Tech

Reddit to Update Web Standard to Prevent Automated Data Scraping Amid AI Startup Concerns

Reddit updates its web standard to block automated data scraping from its website, aiming to prevent AI startups from bypassing the rule to gather content for their systems.

Nitish Verma

26 Jun 2024 02:55 EST

New Update

Social media giant Reddit has announced that it will update its web standard to block automated data scraping from its website, a move aimed at preventing AI startups from bypassing the rule to gather content for their systems. This decision comes at a time when artificial intelligence firms have been accused of plagiarizing content from publishers to create AI-generated summaries without giving credit or asking for permission.

The update will focus on the Robots Exclusion Protocol, or "robots.txt," a widely accepted standard meant to determine which parts of a site are allowed to be crawled.
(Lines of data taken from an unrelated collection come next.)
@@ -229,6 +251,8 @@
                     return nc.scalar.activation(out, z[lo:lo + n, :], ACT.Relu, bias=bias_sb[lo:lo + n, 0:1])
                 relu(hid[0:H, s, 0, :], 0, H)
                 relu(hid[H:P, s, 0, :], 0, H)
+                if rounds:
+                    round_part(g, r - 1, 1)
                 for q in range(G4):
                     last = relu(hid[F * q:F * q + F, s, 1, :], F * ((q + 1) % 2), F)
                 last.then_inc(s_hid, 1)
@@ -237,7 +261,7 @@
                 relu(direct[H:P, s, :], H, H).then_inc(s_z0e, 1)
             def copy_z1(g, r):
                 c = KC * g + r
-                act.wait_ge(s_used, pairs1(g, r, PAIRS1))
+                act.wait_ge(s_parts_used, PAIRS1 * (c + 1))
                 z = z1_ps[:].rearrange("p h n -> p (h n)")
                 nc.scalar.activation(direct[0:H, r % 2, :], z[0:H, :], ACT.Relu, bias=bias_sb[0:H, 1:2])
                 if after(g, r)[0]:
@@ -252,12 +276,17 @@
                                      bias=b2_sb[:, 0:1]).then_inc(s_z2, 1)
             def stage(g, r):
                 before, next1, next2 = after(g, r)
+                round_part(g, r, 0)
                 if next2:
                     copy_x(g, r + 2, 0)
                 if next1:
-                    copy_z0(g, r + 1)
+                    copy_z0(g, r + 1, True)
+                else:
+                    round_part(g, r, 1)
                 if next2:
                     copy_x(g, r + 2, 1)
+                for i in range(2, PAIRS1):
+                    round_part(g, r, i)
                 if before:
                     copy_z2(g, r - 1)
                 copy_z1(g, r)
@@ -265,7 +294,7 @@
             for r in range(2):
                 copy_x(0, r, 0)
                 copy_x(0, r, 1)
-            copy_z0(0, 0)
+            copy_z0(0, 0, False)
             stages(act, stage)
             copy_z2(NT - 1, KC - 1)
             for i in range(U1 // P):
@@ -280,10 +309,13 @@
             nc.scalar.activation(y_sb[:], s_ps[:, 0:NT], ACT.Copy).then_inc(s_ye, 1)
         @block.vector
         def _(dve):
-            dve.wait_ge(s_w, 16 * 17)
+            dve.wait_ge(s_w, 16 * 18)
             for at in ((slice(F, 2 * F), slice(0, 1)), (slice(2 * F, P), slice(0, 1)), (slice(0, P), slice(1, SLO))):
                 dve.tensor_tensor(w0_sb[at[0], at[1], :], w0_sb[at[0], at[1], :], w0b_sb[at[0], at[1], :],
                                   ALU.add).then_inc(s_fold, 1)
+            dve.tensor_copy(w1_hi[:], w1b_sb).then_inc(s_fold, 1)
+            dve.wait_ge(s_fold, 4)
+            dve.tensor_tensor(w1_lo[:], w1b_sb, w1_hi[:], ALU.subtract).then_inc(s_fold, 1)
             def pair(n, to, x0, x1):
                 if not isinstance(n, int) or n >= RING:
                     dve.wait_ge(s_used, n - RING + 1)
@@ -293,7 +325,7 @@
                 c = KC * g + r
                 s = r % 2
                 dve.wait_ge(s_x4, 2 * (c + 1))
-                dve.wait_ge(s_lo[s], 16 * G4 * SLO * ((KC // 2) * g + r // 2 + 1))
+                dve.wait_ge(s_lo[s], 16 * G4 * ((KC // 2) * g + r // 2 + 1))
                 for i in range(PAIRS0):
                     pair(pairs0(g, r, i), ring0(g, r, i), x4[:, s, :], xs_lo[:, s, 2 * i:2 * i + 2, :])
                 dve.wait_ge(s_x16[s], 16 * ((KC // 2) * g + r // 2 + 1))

Reddit will also maintain rate-limiting, a technique used to control the number of requests from one particular entity, and will block unknown bots and crawlers from data scraping on its website.

Why it Matters : The move is significant, as it sets a precedent for other websites to follow in protecting their content from AI firms that bypass web standards to gather data. This update will help prevent the misuse of public content and ensure that AI companies abide by Reddit's terms and policies.
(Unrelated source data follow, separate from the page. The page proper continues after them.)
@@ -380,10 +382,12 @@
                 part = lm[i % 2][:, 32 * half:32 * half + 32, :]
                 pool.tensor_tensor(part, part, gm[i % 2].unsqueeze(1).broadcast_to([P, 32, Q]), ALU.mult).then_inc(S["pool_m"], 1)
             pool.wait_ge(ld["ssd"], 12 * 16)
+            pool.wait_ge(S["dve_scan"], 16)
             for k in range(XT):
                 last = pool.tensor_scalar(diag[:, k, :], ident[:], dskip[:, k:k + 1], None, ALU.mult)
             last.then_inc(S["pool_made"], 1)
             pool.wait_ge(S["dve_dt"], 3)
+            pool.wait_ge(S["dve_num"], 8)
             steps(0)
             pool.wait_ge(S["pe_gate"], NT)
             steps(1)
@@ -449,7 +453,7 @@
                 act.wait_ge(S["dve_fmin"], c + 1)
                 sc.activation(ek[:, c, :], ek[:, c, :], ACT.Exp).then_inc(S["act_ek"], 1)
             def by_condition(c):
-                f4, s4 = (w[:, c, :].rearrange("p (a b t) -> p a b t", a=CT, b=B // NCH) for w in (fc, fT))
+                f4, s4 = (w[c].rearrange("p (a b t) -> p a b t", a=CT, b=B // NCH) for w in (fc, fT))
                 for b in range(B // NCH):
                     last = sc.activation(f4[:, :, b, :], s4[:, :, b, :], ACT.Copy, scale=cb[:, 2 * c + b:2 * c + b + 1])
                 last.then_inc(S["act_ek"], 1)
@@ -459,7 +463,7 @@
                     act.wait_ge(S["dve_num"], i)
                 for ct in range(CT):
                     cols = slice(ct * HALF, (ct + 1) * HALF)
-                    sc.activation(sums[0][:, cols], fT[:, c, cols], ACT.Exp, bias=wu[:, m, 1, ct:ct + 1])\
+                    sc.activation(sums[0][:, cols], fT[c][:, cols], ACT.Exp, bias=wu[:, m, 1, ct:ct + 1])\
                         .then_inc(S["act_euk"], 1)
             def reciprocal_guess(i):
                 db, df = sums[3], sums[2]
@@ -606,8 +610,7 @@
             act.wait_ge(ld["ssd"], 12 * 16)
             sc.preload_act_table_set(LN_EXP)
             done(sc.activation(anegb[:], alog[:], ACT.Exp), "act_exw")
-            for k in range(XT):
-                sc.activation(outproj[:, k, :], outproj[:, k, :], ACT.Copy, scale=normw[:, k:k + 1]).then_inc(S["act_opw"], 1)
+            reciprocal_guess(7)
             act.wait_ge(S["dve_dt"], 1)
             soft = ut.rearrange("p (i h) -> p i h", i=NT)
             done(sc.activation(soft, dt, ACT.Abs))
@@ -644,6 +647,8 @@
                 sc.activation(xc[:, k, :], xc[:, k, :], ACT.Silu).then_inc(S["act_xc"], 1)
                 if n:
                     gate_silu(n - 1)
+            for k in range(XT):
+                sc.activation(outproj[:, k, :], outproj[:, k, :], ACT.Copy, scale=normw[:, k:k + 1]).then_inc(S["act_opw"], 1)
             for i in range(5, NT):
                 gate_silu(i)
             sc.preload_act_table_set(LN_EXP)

In recent weeks, there have been reports of AI companies circumventing the web standard to scrape publisher sites. A letter to publishers by the content licensing startup TollBit said that several AI firms were bypassing the rule to gather content. This follows a Wired investigation that found AI search startup Perplexity likely bypassed efforts to block its web crawler via robots.txt.
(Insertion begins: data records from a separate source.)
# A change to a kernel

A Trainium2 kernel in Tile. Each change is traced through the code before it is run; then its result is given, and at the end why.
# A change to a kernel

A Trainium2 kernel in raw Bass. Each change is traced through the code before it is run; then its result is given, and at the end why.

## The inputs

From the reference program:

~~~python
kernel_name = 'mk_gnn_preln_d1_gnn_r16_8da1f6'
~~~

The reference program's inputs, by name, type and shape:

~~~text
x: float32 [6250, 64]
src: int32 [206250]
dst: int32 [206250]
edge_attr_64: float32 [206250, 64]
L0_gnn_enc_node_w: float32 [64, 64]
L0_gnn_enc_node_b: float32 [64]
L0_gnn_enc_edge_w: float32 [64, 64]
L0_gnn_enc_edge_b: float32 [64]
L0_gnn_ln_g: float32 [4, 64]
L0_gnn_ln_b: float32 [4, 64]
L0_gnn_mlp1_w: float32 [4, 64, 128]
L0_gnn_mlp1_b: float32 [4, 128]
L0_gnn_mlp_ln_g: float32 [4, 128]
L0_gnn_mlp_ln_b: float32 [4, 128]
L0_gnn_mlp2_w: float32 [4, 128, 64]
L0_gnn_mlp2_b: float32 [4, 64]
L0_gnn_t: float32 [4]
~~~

Earlier in June, business media publisher Forbes accused Perplexity of plagiarizing its investigative stories for use in generative AI systems without giving credit. Reddit's update aims to prevent such instances of content misuse and ensure that AI companies respect the website's terms and policies.

Key Takeaways :

Reddit updates its web standard to block automated data scraping from its website.
The move aims to prevent AI startups from bypassing the rule to gather content for their systems.
Reddit will update its Robots Exclusion Protocol and maintain rate-limiting to control data scraping.
The update sets a precedent for other websites to protect their content from AI firms.
Reddit's move is a significant step in preventing the misuse of public content and ensuring AI companies respect website terms and policies.